* **ABOUT THIS EXERCISE**
Search the records for the string "given" and report how many lines contain it, with nothing else.

MATERIAL SHOWN Block Start

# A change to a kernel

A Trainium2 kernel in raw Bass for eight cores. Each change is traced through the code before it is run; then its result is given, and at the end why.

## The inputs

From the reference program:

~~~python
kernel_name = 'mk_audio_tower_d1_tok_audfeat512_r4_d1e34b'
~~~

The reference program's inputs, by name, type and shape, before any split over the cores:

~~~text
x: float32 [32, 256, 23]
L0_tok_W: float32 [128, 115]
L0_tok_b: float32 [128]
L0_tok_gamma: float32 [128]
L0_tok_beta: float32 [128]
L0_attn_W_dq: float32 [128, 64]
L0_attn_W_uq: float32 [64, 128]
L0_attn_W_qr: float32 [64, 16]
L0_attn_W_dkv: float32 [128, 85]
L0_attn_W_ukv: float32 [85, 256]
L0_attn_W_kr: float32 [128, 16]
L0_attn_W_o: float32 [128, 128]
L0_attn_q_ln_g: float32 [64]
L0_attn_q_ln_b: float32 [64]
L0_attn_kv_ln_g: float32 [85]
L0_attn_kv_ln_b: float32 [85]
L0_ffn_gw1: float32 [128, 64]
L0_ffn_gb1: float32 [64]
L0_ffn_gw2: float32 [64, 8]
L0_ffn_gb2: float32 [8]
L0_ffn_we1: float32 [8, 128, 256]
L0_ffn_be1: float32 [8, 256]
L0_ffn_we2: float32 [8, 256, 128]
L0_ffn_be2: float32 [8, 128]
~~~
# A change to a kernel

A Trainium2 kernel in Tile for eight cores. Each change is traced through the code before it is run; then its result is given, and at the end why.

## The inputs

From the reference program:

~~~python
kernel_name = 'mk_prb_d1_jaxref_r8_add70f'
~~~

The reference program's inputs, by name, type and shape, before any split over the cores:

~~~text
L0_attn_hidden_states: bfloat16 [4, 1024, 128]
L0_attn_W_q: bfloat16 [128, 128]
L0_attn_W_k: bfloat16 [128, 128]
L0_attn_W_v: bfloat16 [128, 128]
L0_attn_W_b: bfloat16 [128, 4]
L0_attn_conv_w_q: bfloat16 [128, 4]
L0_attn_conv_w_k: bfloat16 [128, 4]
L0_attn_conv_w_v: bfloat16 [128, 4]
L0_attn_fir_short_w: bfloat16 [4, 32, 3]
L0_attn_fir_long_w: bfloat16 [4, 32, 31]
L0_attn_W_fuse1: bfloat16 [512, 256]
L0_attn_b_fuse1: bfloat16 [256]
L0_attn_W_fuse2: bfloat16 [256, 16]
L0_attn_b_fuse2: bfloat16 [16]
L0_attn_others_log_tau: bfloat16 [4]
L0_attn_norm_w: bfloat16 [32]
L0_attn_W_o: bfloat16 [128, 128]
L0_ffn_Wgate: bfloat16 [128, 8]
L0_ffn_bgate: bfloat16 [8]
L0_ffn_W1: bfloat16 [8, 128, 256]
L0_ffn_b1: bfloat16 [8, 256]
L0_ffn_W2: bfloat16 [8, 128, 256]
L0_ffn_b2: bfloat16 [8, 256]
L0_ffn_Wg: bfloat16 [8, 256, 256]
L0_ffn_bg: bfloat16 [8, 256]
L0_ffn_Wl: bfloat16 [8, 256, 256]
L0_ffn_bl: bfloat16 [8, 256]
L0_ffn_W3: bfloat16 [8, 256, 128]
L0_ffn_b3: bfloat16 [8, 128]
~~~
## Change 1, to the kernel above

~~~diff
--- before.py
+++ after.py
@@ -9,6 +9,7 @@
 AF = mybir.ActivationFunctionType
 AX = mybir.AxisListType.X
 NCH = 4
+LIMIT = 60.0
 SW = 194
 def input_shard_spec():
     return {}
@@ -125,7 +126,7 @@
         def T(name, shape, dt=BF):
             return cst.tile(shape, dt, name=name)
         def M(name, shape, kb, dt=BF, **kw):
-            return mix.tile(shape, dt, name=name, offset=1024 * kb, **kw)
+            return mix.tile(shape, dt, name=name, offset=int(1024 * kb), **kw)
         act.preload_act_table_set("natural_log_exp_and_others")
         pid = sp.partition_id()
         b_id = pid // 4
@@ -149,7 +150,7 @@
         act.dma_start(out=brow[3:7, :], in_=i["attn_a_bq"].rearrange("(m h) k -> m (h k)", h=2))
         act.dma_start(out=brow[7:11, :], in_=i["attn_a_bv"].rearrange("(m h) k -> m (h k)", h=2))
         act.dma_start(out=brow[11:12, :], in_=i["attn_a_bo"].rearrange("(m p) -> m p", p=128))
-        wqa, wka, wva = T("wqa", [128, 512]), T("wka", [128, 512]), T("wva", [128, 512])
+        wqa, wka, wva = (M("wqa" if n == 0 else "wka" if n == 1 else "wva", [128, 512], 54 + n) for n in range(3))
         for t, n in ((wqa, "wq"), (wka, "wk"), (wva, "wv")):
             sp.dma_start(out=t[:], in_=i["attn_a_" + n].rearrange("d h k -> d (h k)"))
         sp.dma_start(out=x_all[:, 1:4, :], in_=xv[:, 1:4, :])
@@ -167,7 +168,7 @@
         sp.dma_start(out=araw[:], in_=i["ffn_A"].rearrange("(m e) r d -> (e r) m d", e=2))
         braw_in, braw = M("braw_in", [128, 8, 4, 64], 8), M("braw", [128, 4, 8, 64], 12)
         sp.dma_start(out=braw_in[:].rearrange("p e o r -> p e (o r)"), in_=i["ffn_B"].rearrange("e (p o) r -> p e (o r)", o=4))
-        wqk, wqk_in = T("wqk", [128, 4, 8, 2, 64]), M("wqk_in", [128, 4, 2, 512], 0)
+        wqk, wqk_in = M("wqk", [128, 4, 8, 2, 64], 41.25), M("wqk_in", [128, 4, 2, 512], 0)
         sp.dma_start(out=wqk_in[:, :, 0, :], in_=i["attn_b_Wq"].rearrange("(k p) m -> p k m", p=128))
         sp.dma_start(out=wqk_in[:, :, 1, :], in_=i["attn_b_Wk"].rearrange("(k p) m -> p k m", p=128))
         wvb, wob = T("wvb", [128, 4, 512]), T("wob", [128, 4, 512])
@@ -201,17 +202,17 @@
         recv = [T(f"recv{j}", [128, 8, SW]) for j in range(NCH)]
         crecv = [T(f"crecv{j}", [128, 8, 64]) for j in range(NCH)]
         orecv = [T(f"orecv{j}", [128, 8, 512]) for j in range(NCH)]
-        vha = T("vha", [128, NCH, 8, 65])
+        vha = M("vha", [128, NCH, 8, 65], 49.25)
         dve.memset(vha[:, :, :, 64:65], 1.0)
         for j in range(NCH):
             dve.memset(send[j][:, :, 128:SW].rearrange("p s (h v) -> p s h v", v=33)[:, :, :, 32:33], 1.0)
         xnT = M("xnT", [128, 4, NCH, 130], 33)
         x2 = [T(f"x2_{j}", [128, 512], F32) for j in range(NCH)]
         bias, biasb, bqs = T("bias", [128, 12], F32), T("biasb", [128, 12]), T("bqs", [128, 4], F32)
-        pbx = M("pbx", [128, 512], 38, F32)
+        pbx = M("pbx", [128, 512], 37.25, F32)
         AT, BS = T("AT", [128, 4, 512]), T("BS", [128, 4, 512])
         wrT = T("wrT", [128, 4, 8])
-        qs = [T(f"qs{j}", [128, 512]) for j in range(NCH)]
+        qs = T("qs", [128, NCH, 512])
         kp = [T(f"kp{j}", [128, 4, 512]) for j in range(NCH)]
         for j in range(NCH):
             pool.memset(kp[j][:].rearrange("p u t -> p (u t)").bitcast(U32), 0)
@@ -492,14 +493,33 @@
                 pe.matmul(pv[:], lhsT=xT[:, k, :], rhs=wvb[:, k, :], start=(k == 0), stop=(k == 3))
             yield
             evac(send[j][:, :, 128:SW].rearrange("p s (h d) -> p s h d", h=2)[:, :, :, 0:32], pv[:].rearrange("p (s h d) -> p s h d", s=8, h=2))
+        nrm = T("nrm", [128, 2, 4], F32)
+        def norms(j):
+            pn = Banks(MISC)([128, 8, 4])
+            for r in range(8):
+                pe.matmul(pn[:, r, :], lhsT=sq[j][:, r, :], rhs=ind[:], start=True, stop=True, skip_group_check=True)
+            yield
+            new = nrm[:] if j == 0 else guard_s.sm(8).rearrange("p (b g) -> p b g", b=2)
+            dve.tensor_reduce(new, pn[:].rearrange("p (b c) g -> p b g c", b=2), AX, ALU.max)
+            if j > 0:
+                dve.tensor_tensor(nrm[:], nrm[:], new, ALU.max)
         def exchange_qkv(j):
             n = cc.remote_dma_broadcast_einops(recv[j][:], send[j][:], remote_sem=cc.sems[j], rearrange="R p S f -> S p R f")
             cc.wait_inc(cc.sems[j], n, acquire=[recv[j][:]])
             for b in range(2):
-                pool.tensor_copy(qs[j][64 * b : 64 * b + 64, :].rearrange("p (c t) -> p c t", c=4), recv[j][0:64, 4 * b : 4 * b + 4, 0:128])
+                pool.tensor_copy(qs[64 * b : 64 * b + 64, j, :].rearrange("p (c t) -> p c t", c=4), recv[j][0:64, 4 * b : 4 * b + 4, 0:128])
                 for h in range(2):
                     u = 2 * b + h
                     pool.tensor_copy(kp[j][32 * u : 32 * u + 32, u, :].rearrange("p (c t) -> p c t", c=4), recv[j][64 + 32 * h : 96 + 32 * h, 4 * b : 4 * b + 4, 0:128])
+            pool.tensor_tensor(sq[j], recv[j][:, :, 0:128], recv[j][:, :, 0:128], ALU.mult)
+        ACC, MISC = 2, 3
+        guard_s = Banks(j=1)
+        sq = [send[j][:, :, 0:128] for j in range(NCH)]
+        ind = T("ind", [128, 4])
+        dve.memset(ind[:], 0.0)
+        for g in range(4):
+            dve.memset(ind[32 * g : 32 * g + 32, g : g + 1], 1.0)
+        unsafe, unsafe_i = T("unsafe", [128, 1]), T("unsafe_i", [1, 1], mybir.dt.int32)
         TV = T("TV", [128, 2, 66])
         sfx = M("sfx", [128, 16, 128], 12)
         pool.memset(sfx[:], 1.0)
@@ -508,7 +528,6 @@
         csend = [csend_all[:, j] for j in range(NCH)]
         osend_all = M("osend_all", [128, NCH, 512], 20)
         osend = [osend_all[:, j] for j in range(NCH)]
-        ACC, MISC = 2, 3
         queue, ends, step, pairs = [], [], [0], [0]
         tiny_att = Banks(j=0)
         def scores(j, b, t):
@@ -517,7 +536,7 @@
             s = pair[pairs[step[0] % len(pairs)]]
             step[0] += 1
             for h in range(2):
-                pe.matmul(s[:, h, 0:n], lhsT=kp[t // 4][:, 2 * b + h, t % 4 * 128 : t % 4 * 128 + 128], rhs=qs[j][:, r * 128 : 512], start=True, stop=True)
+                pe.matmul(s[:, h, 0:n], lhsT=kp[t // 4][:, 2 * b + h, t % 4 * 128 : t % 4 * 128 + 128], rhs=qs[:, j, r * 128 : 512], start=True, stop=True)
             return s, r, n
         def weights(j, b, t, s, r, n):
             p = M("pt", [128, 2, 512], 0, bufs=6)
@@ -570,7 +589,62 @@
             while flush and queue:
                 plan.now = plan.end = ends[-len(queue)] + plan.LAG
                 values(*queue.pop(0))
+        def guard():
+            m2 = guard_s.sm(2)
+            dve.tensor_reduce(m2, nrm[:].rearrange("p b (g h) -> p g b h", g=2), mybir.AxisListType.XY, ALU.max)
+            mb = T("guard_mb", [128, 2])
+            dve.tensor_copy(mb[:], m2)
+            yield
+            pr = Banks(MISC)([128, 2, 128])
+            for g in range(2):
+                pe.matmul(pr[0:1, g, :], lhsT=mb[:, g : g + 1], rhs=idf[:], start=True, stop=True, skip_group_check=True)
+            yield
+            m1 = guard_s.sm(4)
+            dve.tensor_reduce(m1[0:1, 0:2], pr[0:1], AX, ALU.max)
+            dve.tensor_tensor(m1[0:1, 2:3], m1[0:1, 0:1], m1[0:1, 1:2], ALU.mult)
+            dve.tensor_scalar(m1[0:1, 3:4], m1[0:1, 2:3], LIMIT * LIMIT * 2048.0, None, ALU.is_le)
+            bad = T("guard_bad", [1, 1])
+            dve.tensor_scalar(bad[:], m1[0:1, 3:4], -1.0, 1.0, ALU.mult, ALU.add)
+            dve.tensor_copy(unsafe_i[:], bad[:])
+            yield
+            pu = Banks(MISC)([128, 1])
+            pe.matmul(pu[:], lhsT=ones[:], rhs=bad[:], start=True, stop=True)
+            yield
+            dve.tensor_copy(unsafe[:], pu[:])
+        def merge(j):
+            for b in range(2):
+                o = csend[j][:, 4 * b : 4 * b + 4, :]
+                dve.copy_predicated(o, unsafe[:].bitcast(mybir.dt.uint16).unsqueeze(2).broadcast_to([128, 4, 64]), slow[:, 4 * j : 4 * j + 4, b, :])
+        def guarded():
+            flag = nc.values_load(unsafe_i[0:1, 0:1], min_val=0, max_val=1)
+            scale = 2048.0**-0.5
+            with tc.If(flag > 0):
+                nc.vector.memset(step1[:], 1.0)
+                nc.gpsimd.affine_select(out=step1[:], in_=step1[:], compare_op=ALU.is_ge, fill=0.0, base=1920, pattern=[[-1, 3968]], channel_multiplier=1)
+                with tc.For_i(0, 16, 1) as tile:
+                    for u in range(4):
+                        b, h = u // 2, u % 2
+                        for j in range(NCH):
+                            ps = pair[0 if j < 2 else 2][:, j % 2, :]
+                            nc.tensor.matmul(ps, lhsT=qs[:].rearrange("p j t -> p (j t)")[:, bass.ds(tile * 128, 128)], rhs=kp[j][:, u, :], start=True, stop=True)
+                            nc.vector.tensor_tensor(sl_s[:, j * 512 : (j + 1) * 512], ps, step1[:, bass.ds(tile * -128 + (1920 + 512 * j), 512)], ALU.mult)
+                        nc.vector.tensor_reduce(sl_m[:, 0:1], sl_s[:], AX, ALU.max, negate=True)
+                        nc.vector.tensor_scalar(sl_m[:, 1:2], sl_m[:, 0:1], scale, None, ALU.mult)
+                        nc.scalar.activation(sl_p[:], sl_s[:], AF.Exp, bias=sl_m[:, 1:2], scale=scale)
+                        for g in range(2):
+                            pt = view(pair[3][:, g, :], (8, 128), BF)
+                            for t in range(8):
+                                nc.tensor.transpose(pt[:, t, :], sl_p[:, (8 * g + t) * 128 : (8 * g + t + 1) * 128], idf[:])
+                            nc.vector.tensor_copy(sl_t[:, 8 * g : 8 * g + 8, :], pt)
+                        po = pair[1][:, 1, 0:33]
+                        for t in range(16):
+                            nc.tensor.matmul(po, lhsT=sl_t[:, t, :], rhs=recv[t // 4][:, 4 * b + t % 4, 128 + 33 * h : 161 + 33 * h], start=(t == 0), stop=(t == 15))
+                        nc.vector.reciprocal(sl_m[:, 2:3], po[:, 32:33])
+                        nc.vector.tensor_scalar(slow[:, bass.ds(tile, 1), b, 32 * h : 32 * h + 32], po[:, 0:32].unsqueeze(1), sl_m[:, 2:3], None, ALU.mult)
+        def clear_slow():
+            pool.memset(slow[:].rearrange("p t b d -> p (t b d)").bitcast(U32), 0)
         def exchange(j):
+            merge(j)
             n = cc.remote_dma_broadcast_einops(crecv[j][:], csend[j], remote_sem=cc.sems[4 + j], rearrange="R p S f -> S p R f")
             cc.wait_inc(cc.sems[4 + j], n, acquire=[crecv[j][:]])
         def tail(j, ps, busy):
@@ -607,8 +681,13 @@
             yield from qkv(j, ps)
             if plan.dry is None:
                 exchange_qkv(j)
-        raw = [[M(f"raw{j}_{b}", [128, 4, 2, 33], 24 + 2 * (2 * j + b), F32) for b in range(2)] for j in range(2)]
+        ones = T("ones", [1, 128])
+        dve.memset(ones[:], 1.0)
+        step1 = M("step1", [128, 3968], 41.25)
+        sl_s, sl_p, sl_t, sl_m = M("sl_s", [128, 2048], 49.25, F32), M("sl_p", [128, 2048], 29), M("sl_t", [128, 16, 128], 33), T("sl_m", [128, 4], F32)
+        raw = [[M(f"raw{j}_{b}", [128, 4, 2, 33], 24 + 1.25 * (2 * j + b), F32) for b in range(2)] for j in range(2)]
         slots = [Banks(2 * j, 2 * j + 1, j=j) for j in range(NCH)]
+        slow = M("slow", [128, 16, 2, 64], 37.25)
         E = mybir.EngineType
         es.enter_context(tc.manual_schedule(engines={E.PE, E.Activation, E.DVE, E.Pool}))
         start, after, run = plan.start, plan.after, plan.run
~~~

MATERIAL SHOWN Block End

* **SOLVED EXERCISE**
2